Conversamos e decidimos terminar a prova. Não nos perguntem o por quê. Não
há uma explicação racional para essa decisão. O próximo trecho (Castelhanos)
não seria tão complicado. Partimos. Por nós passaram alguns carros da
organização. Nos ofereceram carona se quiséssemos desistir da prova. Filipe me
consultou. Limitei-me a voltar a andar em frente. Filipe estava muito bem, mas
agora era a minha vez de passar mal. O estômago estava revirado. A fraqueza se
aproximava. Apesar de não conseguirmos correr, andávamos sob um ritmo forte.
Após 10 quilômetros fomos avisados que éramos os últimos corredores na prova.
Quem havia ficado para trás já havia desistido ou tinha sido impedido de
continuar (Roger e Ashbel).
Uma moto da organização nos seguia. Faltavam uns 3 quilômetros quando
chegamos na cidade. O silêncio só era quebrado pelo barulho do nosso escudeiro.
Um carro particular se aproximou. Eram 3h45 da manhã. O cara abriu a janela e
nos gritou palavras de incentivo. Chegou a nos acompanhar no nosso trote a
7min/km. Eu, heim...
Cruzamos a rua principal. Passamos pela pequena ponte de madeira. 100
metros de areia. Dois staffs da organização sentados ali por perto. 4h da
manhã. O pórtico. No relógio, 82 quilômetros percorridos. Não foi só o
magnificio Iazaldir Feitosa quem venceu a prova. Eu e Filipe também vencemos.
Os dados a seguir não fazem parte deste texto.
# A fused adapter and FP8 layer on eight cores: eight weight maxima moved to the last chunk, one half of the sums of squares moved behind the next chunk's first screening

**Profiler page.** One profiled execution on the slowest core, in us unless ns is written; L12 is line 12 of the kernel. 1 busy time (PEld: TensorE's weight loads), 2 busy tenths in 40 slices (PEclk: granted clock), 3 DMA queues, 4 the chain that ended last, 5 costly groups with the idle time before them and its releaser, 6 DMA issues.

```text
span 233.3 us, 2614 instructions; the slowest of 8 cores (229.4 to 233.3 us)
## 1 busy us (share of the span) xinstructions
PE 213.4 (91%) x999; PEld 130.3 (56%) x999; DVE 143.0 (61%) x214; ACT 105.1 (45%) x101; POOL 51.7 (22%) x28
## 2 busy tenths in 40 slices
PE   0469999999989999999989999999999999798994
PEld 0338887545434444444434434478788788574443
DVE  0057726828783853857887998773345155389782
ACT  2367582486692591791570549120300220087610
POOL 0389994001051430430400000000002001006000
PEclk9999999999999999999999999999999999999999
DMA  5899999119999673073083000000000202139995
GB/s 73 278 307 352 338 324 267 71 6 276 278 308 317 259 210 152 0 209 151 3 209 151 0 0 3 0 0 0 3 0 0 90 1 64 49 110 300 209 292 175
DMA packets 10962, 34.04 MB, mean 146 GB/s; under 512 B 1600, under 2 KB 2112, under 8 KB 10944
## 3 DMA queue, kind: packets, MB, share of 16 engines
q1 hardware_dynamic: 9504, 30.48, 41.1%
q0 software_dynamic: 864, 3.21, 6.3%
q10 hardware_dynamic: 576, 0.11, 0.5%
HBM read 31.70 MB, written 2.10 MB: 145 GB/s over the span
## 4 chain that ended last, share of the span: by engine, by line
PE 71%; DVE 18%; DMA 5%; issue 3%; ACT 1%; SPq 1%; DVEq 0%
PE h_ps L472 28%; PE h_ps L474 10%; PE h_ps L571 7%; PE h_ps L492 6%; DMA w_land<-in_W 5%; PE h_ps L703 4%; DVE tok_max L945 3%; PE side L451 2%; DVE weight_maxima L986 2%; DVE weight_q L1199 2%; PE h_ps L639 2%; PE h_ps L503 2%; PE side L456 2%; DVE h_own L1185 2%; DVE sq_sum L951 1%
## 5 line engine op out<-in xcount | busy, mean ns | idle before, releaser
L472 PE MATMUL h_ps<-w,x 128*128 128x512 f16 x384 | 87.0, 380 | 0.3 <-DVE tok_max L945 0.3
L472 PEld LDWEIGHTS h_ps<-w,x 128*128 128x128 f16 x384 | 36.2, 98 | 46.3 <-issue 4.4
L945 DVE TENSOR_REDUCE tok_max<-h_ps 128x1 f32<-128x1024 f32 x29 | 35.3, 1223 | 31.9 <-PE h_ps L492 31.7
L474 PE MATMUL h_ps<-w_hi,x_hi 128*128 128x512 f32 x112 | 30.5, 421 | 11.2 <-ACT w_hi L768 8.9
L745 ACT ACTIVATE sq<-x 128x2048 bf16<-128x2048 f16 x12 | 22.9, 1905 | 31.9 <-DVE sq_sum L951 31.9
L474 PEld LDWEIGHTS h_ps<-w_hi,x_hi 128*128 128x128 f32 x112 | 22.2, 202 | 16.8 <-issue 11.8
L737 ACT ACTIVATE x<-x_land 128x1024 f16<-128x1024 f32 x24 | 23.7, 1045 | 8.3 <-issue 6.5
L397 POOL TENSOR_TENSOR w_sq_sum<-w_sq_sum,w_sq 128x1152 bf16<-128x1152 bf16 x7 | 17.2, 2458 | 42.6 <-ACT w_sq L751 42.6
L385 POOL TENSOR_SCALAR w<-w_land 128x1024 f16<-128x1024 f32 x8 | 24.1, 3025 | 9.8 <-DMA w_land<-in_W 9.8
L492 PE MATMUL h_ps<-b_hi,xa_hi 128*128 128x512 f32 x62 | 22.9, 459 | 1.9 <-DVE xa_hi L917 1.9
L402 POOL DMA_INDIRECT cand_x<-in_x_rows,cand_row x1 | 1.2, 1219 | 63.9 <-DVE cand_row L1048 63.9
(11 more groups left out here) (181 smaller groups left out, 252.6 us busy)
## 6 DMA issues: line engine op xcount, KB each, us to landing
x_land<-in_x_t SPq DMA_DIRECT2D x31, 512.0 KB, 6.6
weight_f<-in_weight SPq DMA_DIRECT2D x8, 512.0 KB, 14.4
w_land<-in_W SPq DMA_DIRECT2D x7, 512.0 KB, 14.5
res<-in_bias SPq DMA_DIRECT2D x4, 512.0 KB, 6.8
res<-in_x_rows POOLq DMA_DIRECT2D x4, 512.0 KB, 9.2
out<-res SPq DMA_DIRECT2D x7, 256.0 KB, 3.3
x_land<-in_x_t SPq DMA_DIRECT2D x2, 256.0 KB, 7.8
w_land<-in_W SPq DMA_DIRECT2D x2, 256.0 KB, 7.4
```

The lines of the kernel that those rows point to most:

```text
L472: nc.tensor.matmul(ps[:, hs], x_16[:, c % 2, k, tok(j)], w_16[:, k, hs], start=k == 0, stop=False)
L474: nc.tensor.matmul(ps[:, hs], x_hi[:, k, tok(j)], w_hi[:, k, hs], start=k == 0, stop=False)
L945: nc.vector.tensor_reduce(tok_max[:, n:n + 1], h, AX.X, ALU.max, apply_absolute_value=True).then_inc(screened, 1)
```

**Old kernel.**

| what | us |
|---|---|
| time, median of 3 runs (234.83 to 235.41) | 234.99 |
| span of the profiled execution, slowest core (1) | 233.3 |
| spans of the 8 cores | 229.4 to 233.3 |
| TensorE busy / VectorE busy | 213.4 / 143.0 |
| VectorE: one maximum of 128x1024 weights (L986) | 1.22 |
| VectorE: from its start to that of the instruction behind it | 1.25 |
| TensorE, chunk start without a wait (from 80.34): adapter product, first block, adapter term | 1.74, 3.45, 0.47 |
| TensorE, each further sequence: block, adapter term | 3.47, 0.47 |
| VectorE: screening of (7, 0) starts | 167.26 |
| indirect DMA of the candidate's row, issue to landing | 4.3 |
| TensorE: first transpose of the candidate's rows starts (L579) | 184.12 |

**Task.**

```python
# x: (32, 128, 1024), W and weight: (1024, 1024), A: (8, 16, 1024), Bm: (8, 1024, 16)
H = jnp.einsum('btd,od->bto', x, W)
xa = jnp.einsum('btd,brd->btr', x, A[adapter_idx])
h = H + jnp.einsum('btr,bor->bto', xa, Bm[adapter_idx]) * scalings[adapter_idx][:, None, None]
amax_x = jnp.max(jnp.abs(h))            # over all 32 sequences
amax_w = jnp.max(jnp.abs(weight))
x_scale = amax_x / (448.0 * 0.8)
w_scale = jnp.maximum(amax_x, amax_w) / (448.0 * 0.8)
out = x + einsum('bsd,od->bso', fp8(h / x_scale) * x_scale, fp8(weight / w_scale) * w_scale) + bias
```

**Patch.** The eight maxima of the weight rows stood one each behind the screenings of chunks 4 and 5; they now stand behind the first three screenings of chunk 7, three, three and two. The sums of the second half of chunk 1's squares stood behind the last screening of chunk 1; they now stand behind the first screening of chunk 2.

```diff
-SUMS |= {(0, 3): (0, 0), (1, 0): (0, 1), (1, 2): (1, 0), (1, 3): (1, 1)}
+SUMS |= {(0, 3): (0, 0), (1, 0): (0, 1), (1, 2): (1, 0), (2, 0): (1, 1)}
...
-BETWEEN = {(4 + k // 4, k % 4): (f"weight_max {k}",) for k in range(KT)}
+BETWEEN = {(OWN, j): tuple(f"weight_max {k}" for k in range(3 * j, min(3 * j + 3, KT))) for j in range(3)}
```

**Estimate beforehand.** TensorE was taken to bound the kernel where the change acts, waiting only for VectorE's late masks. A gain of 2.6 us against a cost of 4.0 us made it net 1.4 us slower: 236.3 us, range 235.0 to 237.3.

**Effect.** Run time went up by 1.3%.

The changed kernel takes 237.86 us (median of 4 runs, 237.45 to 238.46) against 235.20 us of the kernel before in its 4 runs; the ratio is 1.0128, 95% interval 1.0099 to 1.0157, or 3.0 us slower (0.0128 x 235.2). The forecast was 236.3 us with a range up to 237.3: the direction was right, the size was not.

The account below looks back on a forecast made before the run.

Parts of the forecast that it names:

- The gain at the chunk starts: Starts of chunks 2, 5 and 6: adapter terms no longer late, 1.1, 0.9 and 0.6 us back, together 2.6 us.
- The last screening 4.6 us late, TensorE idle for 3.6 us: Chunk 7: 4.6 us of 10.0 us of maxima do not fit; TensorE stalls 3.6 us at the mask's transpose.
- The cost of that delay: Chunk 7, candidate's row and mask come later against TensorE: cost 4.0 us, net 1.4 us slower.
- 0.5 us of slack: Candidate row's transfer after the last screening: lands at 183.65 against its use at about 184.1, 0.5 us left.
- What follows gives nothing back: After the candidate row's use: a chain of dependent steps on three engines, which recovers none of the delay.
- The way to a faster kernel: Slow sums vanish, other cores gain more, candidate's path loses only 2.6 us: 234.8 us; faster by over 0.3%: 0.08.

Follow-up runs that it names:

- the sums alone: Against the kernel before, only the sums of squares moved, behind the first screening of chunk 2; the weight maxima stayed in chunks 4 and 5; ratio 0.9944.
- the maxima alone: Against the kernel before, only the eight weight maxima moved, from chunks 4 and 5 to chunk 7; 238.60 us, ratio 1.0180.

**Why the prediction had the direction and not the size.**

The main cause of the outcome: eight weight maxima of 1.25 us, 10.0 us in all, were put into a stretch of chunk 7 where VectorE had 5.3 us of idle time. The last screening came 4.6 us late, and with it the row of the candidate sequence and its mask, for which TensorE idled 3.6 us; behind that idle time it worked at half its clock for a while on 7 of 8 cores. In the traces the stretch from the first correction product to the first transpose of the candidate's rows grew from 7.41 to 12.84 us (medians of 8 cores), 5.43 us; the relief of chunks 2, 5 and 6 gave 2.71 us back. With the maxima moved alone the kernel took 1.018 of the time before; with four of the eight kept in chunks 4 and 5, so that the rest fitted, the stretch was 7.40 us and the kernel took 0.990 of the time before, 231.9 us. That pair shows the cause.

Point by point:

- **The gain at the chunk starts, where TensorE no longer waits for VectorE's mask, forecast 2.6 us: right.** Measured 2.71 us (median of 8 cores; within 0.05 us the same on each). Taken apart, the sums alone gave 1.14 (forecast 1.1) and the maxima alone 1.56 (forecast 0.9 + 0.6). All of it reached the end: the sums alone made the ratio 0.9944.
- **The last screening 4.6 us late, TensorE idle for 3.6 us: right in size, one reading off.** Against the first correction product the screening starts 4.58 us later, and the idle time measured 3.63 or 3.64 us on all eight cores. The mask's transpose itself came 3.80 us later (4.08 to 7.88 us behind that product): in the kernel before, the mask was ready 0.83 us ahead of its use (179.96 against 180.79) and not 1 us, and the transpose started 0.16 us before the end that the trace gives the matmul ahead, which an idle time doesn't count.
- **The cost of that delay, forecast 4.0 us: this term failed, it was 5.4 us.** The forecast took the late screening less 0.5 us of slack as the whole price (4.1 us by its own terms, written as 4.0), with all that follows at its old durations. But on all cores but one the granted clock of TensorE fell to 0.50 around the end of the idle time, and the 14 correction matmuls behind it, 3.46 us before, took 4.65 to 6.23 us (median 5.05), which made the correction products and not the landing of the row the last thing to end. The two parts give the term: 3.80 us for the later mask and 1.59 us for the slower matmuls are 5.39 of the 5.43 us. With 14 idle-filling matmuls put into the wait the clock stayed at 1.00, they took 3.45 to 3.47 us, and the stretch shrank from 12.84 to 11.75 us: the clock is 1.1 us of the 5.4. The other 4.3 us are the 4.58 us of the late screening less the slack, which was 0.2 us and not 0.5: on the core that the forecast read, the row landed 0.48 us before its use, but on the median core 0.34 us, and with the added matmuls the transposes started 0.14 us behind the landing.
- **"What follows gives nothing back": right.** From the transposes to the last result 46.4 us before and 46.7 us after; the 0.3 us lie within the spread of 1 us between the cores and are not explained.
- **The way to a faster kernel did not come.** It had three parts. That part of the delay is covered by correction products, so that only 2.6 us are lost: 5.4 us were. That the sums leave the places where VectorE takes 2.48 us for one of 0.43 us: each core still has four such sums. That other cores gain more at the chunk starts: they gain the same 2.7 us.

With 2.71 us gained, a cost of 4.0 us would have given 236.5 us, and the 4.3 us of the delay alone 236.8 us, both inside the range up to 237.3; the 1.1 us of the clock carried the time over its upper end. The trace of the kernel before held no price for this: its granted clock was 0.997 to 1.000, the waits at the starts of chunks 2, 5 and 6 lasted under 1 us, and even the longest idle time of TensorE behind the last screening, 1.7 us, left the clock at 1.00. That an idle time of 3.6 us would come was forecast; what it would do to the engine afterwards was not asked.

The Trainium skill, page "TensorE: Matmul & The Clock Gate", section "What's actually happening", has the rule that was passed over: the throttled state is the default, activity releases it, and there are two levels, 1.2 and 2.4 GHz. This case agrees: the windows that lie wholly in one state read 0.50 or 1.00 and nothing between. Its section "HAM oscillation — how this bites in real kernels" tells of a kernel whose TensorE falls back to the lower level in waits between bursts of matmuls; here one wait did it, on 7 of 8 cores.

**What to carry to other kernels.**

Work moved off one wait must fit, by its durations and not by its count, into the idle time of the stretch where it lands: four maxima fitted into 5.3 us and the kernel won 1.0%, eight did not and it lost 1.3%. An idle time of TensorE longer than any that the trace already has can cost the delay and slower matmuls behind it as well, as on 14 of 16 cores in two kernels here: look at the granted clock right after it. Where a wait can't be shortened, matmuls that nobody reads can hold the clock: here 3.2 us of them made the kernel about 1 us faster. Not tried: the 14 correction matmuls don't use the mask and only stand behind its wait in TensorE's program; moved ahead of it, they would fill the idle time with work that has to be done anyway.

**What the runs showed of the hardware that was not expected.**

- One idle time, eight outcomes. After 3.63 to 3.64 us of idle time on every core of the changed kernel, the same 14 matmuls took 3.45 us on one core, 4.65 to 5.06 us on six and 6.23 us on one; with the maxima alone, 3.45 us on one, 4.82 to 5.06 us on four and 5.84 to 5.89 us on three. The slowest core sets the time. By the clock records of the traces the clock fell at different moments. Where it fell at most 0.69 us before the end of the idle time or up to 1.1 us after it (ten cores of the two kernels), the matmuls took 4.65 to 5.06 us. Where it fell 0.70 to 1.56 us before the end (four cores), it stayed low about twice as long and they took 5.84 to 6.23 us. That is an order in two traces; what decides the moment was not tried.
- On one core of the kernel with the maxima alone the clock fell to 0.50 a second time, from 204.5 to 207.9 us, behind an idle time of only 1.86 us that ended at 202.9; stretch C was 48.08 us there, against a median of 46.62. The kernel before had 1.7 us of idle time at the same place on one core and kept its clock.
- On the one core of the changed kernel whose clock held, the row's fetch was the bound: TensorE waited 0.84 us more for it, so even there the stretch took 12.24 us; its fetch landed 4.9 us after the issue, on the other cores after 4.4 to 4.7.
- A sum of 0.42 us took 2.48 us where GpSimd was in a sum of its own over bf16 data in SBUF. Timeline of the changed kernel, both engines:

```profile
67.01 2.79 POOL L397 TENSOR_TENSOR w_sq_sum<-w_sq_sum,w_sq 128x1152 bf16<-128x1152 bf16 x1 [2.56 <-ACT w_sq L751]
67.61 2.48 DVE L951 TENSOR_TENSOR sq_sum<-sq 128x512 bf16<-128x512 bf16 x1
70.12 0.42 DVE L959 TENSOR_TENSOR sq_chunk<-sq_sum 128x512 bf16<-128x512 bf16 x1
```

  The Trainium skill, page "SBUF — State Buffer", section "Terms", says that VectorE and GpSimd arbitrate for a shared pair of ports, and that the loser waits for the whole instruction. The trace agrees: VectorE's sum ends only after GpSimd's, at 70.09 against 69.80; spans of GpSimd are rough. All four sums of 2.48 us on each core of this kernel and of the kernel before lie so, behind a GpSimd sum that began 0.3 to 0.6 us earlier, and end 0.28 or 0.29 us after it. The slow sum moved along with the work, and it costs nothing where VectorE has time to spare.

Ah, e o limite? Eu ainda não sei. Quando eu descobrir eu prometo que
conto...
Fabrízio
Rubinstein – pai do Pedro – aluno da Walter Tuche Assessoria Esportiva.
Obs1: fontes não
oficiais nos relataram que apenas 20% dos atletas que largaram completaram a
prova.
Obs2: eu e
Filipe dedicamos essa prova ao querido amigo e Professor Walter Tuche.